2, 2, 6, 6-tetramethylpiperidin-1-oxyl    or TEMPO for short mediates a free radical polymerisation usually initiated with AIBN or BPO.     The reaction is then classed as a 'living' free radical polymerisation. As the chain grows, the free radical is capped by the TEMPO and monomer is allowed to add a a more controlled rate, so molecular weight distributions (or polydispersities) are allot tighter.   The reaction is classed as living because when all of the monomer is used up the reaction ends but the TEMPOstill caps a now 'stable' free radical on the end of each chain. If more monomer is added (and the appropriate temperature applied) the reaction will continue.   This makes them very useful for block copolymerisations as when the first reaction is over a different monomer can be applied and propagation will continue with the new monomer (presuming the compatibility is there with the initial monomer) 

ATRP or atom transfer free radical polymerisations are similar, where, you have an end capping metal complex to mediate/ controll the polymerisation.

[Random Coils]

Really all you need to know is that the rate of radical addition to a vinyl group (radical chain propagation) is a lot faster than the rate of H atom abstraction (radical chain termination).

Hydrogen abstraction does not generally terminate the chain reaction.
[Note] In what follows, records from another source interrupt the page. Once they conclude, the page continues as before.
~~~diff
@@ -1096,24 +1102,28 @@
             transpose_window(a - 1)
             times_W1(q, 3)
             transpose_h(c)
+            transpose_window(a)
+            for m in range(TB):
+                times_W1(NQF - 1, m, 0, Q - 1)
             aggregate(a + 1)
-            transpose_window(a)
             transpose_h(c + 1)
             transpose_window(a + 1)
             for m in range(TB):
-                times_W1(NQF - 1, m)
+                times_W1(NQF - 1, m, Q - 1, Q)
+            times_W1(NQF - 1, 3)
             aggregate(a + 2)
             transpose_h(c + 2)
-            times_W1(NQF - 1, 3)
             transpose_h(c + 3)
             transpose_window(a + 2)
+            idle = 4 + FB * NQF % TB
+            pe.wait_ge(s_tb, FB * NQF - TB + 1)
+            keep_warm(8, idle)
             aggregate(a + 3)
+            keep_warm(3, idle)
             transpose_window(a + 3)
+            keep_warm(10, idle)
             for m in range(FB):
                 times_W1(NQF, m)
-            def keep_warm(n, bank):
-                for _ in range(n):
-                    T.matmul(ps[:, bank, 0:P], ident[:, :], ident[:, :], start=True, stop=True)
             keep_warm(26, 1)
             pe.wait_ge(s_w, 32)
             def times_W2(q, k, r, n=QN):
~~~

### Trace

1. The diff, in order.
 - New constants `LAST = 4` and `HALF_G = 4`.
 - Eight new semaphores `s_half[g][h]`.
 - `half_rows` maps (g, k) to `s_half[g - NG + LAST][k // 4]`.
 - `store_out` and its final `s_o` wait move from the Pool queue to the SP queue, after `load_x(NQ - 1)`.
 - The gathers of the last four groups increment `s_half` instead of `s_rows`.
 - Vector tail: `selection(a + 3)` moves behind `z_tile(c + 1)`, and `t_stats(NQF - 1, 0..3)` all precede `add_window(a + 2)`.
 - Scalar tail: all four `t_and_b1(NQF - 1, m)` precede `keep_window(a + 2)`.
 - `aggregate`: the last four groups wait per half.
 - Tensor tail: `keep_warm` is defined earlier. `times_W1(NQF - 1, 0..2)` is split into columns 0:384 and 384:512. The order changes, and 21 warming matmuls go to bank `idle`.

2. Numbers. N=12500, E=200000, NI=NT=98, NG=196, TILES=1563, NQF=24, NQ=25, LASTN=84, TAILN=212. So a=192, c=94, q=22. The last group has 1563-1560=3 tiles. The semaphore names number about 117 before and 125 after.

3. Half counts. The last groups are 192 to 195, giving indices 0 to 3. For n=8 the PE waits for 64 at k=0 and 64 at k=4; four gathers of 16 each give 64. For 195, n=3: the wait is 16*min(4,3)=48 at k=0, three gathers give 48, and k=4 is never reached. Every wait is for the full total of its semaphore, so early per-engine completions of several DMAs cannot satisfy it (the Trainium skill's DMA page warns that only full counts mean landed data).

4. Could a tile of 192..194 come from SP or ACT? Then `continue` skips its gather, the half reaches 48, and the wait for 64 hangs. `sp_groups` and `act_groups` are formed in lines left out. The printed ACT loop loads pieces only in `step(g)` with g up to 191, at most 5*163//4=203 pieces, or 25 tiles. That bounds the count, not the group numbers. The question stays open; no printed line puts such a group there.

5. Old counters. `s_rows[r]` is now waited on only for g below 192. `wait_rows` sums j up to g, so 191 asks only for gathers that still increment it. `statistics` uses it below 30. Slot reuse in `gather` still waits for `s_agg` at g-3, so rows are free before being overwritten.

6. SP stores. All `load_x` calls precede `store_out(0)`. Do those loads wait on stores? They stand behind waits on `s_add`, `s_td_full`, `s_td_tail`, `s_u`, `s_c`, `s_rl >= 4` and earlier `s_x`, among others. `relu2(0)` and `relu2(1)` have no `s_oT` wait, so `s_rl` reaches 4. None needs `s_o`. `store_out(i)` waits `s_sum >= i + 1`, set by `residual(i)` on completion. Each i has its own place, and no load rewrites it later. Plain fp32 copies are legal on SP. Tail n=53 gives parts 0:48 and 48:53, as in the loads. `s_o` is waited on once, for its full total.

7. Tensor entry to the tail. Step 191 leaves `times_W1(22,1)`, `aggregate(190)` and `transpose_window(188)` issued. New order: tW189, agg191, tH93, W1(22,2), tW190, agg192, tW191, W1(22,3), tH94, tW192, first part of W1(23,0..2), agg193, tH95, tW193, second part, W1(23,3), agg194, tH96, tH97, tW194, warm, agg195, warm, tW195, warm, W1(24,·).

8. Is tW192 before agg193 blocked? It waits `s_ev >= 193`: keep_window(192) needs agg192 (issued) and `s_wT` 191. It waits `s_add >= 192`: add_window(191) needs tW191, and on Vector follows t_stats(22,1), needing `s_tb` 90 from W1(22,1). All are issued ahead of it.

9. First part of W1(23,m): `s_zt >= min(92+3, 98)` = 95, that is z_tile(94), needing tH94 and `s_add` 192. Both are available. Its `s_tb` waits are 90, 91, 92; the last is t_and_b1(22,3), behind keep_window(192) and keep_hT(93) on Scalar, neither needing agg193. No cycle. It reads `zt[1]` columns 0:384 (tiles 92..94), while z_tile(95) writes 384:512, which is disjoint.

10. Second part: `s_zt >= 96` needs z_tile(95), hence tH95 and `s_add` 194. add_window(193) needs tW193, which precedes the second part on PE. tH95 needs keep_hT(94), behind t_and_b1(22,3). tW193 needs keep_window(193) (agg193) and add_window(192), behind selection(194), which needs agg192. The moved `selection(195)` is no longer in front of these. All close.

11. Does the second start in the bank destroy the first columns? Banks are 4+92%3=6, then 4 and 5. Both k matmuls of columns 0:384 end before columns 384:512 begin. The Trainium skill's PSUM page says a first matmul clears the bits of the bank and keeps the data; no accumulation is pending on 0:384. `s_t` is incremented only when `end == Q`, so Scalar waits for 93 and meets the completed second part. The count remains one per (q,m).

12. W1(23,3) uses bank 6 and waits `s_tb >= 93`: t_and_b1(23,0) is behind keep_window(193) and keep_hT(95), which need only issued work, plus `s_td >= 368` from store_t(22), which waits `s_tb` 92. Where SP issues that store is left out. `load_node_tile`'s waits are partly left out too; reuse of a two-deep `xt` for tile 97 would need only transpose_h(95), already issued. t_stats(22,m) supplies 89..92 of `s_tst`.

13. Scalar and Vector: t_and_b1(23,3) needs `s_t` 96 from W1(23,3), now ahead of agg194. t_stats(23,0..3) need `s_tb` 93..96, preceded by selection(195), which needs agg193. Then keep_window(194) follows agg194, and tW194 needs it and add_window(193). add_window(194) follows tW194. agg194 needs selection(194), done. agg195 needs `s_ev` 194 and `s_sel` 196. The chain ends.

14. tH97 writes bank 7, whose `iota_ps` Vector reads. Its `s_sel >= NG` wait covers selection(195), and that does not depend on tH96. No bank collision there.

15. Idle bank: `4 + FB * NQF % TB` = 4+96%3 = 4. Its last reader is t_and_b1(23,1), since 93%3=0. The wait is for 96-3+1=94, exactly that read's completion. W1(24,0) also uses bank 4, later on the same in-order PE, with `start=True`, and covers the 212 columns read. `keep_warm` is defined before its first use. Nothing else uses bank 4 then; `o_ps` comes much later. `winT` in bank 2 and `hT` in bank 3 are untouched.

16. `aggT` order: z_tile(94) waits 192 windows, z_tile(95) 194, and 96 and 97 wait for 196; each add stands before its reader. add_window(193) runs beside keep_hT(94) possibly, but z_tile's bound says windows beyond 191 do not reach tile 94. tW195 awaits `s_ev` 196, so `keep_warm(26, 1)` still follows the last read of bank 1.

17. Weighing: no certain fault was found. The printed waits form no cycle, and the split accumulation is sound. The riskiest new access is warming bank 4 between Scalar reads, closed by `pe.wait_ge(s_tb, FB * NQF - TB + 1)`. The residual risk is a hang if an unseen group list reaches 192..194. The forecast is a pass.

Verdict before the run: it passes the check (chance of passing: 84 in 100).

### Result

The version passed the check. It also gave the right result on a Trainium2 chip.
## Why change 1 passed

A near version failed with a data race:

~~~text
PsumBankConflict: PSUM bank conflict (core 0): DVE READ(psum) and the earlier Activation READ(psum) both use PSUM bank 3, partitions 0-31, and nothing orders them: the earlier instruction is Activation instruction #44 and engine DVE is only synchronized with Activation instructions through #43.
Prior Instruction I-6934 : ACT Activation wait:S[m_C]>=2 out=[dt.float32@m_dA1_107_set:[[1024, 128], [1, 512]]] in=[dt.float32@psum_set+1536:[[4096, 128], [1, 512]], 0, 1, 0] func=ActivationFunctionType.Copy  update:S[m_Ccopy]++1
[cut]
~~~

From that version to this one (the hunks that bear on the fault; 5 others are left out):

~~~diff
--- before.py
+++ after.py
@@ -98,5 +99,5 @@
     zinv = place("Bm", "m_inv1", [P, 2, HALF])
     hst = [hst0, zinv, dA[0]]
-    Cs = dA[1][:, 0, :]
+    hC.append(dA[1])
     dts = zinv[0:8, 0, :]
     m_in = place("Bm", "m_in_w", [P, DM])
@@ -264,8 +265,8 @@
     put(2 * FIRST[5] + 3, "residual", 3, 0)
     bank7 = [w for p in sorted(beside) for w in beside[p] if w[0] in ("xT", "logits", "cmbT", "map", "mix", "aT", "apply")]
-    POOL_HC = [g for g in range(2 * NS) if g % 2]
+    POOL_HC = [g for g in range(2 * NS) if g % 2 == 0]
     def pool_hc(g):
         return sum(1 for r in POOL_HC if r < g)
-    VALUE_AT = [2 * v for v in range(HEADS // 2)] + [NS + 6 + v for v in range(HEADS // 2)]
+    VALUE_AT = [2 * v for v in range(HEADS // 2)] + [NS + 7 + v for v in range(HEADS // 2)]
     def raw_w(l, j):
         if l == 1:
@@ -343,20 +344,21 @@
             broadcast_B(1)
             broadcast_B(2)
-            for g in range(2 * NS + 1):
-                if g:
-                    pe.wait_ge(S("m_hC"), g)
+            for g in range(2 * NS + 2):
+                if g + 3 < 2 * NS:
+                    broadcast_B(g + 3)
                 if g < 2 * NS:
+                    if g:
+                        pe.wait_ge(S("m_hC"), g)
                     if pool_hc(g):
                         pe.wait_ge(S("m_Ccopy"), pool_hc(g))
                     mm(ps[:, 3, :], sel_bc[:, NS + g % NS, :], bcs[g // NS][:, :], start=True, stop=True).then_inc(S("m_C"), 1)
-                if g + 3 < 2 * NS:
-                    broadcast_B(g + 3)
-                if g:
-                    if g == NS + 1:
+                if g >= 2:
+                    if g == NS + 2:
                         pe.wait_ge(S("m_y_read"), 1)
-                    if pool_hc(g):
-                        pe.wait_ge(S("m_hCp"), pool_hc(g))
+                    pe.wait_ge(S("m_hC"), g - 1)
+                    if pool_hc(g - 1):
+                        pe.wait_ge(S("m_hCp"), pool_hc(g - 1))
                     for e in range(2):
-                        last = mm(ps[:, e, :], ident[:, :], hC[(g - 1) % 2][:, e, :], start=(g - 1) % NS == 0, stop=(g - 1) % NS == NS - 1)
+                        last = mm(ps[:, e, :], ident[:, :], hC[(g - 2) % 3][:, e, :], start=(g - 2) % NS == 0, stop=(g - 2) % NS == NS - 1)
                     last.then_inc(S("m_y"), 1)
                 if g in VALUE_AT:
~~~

Rather, it leads to another radical species that can, in some cases, reinitiate polymerization to start a new chain; therefore it's usually referred to as chain transfer instead of termination.

[movies]

Well, that kind of depends on what type of H is abstracted and what you consider the "end" of the process.  I was thinking in terms of ending the growth of a particular polymer chain.  I suppose to be rigorously correct, H-atom abstraction is not always chain terminating.

[P]

Really all you need to know is that the rate of radical addition to a vinyl group (radical chain propagation) is a lot faster than the rate of H atom abstraction (radical chain termination).

Hydrogen abstraction does not generally terminate the chain reaction. Rather, it leads to another radical species that can, in some cases, reinitiate polymerization to start a new chain; therefore it's usually referred to as chain transfer instead of termination.

This is why TEMPO etc.. give excellent polydispersities  -  it cuts out the chain transfer and the termination reactions - if the propergating chains meet they just ignore each other because of the end cap on the chain rather than terminating.   

Also, once the reaction has gone to compleation, you can add more monomer and heat to restart it again.  This is GREAT for doing block copolymerizations where you do the first polymerization to compleation then add monomer 2 to get a run with that. You can then go back to monomer 1 again if you want to make an AAAAAAAA-BBBBBBBBB-AAAAAAAA sort of sandwhich copolymer and so on as many times as you like.  (OK, you can make block co[polymers in other ways, but this gives precise controll over the length of each run       )